December 21, 2014
China's appetite for pig contributes to climate change, magazine report says
Pork consumption in China has increased almost seven times since the late 1970s when the government liberalised agriculture. Today the world's second-largest economy produces and eats nearly 500 million swine annually, or half of the world's pigs, according to a report by The Economist.
In the '70s pig farms as big as 10 hectares were unknown as almost all Chinese pigs came from small-time raisers each with fewer than five animals. Today only 20% come from backyard farms, according to Mindi Schneider of the International Institute of Social Studies in The Hague, the report said. The rest are raised in big state-owned or multinational facilities, with some of them producing as many as 100,000 swine yearly.
The average Chinese now eats 39 kilograms of pork a year, or five times more than in 1979.
Since it is the preferred meat of the Chinese, the country has established the world's first pork reserve, which comprises both the frozen form and the live ones, with the aim of keeping pork reasonably priced. To ensure adequate supply, the government has adopted other pro-pork policies such as grants, tax incentives, cheap loans for farms and free animal immunisation.
The report said the Chinese government subsidised pork production by $22 billion in 2012, or about $47 a pig, in 2012, citing data from Chatham House, a London-based think-tank.
The Chinese demand for pork is so great that meeting it now depends on other countries that have the required land and water that China is short of. While most of the pigs in China are home-grown, Chinese swine, which previously ate household scraps, increasingly rely on imported feed.
According to Ms Schneider, over half of the world's feed crops will soon be eaten by Chinese pigs. In 2010, China imported more than 50% of the total global soy market, the The Economist report said, adding the US Grains Council predicted that by 2022 China will need to import 19 million-32 million tonnes of corn, or a fifth to a third of the world's entire trade in corn today.
The The Economist also reported that in Brazil, more than 25 million hectares of land were being used to cultivate soy with "entire species of plants and trees... being sacrificed to fatten China's pigs."
"Argentina has chopped down thousands of hectares of forest and shifted its traditional cattle-breeding to remote areas to make way for soyabeans. Since 1990 the Argentine acreage given over to that crop has quadrupled: the country exports almost all of its whole soyabeans--around 8m tonnes--to China. In some areas farmers harvest two or three crops a year, using herbicides that have been linked to birth defects and increased cancer rates", the magazine report said.
As these imports have made China more exposed to global commodity prices, it has bought land in other countries, some of which is used to grow feed crops or to raise pigs that are sold onto the domestic market at preferential prices, according to the report. The Canadian think-tank International Institute for Sustainable Development calculates that China has bought 5 million hectares in developing countries. The The Economist said that when China's largest pork producer, Shuanghui, bought American firm Smithfield Foods last year, it acquired huge areas of Missouri and Texas.
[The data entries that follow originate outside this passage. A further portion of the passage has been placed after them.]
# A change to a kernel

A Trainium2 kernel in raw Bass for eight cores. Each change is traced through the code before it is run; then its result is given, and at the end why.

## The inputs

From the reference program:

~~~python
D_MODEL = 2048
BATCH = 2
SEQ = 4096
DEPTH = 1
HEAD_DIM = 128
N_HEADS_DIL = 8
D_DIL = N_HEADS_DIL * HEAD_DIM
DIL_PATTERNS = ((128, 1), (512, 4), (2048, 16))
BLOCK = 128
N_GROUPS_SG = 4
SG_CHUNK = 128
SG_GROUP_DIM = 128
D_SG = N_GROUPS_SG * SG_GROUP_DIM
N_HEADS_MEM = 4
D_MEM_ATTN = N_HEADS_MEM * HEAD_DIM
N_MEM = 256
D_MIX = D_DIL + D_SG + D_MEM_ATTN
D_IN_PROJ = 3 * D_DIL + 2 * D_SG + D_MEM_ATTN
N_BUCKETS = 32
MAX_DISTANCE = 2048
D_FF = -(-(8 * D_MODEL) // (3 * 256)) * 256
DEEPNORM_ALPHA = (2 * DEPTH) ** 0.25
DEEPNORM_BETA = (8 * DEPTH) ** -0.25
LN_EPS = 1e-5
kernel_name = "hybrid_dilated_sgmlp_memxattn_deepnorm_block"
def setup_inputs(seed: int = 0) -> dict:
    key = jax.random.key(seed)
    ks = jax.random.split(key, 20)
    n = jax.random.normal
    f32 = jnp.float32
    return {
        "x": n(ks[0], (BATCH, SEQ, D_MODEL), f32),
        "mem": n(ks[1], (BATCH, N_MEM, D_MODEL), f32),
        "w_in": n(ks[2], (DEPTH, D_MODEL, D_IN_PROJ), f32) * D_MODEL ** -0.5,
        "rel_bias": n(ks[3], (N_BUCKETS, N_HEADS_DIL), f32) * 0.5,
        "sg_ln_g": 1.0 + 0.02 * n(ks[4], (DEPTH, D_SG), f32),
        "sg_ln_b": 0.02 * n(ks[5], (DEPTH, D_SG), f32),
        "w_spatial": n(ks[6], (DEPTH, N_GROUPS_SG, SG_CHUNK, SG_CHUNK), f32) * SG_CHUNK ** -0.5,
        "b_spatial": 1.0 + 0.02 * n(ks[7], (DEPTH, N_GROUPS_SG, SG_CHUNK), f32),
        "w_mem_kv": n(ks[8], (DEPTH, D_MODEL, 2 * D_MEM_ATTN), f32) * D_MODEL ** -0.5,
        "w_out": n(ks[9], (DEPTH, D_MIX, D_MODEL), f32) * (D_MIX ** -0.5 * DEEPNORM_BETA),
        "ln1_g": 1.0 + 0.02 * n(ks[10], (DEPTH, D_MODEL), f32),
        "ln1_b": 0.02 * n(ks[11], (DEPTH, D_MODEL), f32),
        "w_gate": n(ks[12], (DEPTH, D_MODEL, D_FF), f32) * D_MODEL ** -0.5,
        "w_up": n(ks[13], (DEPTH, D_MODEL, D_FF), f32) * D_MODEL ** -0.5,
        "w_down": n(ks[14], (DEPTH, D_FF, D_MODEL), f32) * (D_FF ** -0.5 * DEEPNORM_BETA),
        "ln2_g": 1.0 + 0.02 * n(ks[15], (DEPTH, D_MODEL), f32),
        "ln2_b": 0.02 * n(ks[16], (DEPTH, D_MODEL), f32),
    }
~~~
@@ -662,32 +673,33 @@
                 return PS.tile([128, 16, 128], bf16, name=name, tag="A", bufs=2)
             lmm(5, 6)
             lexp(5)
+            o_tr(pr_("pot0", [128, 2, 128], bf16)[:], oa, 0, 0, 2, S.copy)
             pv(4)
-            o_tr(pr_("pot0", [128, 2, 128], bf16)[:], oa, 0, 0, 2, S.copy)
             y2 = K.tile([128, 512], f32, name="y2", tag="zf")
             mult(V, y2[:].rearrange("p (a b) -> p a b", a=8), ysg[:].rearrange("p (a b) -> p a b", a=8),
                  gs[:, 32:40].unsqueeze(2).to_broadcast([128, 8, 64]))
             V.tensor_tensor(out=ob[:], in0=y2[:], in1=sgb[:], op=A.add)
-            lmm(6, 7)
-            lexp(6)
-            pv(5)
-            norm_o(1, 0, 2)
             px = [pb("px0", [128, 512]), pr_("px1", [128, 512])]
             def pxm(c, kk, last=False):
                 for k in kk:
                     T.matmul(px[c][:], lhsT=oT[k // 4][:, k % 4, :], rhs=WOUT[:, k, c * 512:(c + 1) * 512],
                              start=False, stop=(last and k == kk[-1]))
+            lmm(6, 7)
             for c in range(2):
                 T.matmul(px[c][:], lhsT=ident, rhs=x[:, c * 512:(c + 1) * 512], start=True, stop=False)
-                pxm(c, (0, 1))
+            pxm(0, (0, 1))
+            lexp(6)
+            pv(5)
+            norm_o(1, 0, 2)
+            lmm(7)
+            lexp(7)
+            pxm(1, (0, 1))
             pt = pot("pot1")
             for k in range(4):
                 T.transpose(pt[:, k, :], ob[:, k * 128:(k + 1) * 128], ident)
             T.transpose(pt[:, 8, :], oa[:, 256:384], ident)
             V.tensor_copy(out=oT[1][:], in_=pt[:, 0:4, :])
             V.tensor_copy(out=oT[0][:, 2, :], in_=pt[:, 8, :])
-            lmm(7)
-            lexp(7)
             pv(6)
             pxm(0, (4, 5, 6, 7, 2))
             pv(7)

Besides feeding the pigs, The Economist cited other farmers' concerns including disease. The report said farmers routinely add small doses of antibiotics to their feed, a practice associated with the emergence of "superbug" bacteria in animals and humans that are resistant to most antibiotics. In 2009 pigs exported from China to Hong Kong were discovered to harbour such bug.
Another concern is the billions of tonnes of waste China's livestock produce each year, which pollute the country's water and soil, according to the Ministry of Agriculture. "The 16,000 dead pigs that were dumped in the tributaries of the Huangpu river, a source of Shanghai's tap-water, after a virus outbreak in 2013, were a lurid indicator of a seeping national problem", the The Economist report said.
Porcine waste also contributes to emissions of methane and nitrous oxide, a greenhouse gas that is 300 times more potent than carbon dioxide, according to the report, adding Chinese pigs contribute to global warming more directly.
The report said that greenhouse-gas emissions from Chinese agriculture increased by 35% during the period 1994-2005, leading a few people in China to "question the benefits of eating more and more pork".